Minister Kamp verdedigt zijn gasbeleid in felle bewoordingen

Minister Kamp verdedigt zijn gasbeleid in felle bewoordingen

30 juni 2016Minister Kamp wilde gisteren in de Tweede Kamer meer realisme in het gasdebat brengen en deed dat in, voor zijn doen, scherpe bewoordingen: ‘Als je “fossiele energie” een vieze term vindt en geen gasverbruik meer wilt, maak je het eigenlijk onmogelijk dat de samenleving draait.’

We zetten wat uitspraken van die minister Kamp gisteren in het gasdebat van de Tweede Kamer deed op een rij.
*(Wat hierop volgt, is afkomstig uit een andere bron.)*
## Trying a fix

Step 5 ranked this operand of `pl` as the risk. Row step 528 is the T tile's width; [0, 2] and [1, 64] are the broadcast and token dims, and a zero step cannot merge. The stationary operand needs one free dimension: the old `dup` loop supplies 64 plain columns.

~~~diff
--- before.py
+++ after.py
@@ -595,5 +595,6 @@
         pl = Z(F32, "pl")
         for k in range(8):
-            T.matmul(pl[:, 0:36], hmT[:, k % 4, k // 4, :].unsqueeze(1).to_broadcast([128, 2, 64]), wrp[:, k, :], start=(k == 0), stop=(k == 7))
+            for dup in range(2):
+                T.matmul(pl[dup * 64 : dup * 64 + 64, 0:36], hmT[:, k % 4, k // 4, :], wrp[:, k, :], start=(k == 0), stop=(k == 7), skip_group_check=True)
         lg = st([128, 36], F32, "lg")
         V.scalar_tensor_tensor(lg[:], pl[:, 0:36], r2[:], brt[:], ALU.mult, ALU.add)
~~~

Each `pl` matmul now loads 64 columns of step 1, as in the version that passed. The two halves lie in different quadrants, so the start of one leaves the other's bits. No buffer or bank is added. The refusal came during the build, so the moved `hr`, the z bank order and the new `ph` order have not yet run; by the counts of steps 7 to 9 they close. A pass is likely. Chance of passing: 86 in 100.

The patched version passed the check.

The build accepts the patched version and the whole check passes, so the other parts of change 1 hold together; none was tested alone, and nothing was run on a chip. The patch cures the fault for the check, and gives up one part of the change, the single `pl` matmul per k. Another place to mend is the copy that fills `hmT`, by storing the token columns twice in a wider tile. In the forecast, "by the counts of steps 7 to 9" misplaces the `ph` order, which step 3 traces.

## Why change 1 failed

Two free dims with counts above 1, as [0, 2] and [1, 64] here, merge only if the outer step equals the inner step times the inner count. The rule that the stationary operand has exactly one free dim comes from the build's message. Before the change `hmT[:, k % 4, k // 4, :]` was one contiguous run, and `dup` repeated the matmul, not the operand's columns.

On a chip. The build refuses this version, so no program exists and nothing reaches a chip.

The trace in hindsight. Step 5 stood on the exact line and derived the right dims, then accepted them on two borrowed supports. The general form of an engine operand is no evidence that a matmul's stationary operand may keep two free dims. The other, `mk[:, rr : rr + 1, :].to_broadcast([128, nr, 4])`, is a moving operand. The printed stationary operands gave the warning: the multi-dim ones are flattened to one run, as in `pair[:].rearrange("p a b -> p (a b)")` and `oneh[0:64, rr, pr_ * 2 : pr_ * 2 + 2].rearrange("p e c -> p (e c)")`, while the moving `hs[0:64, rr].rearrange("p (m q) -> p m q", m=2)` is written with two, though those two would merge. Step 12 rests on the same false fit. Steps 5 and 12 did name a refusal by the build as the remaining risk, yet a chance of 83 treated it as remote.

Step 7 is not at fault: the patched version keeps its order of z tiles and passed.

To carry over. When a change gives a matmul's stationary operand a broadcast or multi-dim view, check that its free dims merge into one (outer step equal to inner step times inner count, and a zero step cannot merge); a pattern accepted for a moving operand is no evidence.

‘Samenleving moet wel blijven draaien’
‘(…) Maar “fossiele energie” is geen vieze term. Het is iets waar 94% van onze hele samenleving op draait. 94% van de samenleving draait op fossiele energie. Als je “fossiele energie” dus een vieze term vindt en geen gasverbruik meer wilt, maak je het eigenlijk onmogelijk dat de samenleving draait. Er kan geen elektriciteit geproduceerd worden, er rijden geen auto’s meer, in de winter kunnen we ons huis niet verwarmen, we kunnen niet koken, de kantoren kunnen niet verwarmd worden en de fabrieken kunnen niet draaien. De samenleving draait op dit moment nog voor 94% op fossiele energie. Het is dus gewoon onze verantwoordelijkheid om ervoor te zorgen dat dit op een nette manier kan blijven doorgaan.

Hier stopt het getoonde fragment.